Concentrated near the nucleus are the mitochondria, polyribosome, RER, Golgi
apparatus. The short membrane invaginations, called Caveoleae are usually found on
the smooth muscle surface. Fibers have rudimentary Sarcoplasmic reticulum that lack ttubules their function Is unnecessary in smaller tapering cells with many gap junctions.
Caveoleae contain several pumps and ion channels and may serve to organize protein
signaling calcium release in myofibrils.
Contraction Of Smooth Muscles.
The contractile activity is generalized by myofibrillar array of actin and myosin fiiaments.
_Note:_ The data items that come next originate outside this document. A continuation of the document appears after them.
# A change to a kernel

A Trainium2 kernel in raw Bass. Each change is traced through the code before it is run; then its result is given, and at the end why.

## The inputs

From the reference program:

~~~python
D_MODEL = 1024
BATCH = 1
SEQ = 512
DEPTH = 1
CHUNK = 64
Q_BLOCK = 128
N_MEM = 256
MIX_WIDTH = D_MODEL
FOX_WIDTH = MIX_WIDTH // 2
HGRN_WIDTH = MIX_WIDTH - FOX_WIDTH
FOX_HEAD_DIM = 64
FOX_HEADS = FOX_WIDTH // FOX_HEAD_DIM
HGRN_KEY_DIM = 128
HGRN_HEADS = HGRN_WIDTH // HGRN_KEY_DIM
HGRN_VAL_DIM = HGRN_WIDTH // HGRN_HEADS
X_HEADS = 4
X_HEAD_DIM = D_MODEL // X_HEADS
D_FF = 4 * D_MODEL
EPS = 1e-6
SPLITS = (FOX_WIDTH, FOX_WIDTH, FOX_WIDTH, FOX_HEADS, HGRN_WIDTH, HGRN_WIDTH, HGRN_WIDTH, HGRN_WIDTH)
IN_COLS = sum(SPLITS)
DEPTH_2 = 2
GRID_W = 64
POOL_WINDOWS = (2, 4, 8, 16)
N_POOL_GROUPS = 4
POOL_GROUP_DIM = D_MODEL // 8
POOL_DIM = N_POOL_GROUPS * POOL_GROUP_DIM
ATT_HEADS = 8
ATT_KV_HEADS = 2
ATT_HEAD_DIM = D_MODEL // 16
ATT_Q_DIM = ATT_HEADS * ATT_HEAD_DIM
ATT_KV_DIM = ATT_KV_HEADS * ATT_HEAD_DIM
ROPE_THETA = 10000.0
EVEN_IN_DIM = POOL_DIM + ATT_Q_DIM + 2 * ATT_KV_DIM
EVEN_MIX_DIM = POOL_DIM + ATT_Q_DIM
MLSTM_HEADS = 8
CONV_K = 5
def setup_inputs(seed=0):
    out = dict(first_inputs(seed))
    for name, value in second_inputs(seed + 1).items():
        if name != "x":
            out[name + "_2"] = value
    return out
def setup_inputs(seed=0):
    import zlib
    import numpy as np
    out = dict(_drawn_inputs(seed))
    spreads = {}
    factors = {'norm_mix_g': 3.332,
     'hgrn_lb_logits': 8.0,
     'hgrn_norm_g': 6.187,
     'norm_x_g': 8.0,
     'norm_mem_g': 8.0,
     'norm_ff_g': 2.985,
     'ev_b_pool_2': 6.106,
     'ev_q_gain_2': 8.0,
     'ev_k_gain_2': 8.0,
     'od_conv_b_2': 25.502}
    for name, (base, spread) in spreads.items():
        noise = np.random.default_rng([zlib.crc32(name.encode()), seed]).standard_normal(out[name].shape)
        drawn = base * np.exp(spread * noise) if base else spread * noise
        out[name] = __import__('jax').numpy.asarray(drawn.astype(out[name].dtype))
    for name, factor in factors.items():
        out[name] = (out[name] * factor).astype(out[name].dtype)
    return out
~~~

Bundles of thick and thin myofilaments crisscross obliquely through the cell. Myosin
filaments have a less regular arrangement among the thin filaments and fewer cross
bridges than in striated muscles. The actin filaments lack troponin, using instead,
Calmodulin and Calcium sensitive myosin light-chain kinase (MLCK) in the contraction
mechanism. Sliding filament mechanism of contraction is similar to that in striated
muscle. Contraction is regulated differently in the smooth muscle of the viscera, the
respiratory airways or large and small blood vessels. it could involve autonomic nerves,
a variety of hormones and local physiological conditions such as the degree of stretch .
Whether they contract as small groups or throughout an entire muscle is determined by
the degree of autonomic innervations and the density of the gap junctions, both
conditions vary in different organs.
Smooth muscle cells have intermediate filaments usually composed of Desmin. These
filaments and F-actin filaments insert into the cell associated dense bodies. Dense
bodies contain alpha-actinin and are functionally similar to Z – discs of striated and
cardiac muscles. The attachment of thin and intermediate filaments to the dense bodies
helps to transmit contractile force to adjacent smooth muscle cells and surrounding
network of reticular fibers.
INNERVATION
Smooth muscles are not under voluntary control and its fibers lack MEPs. They are
often active without nervous stimuli; its nerve supply serves primarily to modify and not
to initiate it. They receive both adrenergic and cholinergic nerve endings that act
antagonistically, stimulating or depressing its activity. In some organs, cholinergic
activate while the adrenergic stimulate, in others, the reverse is the case.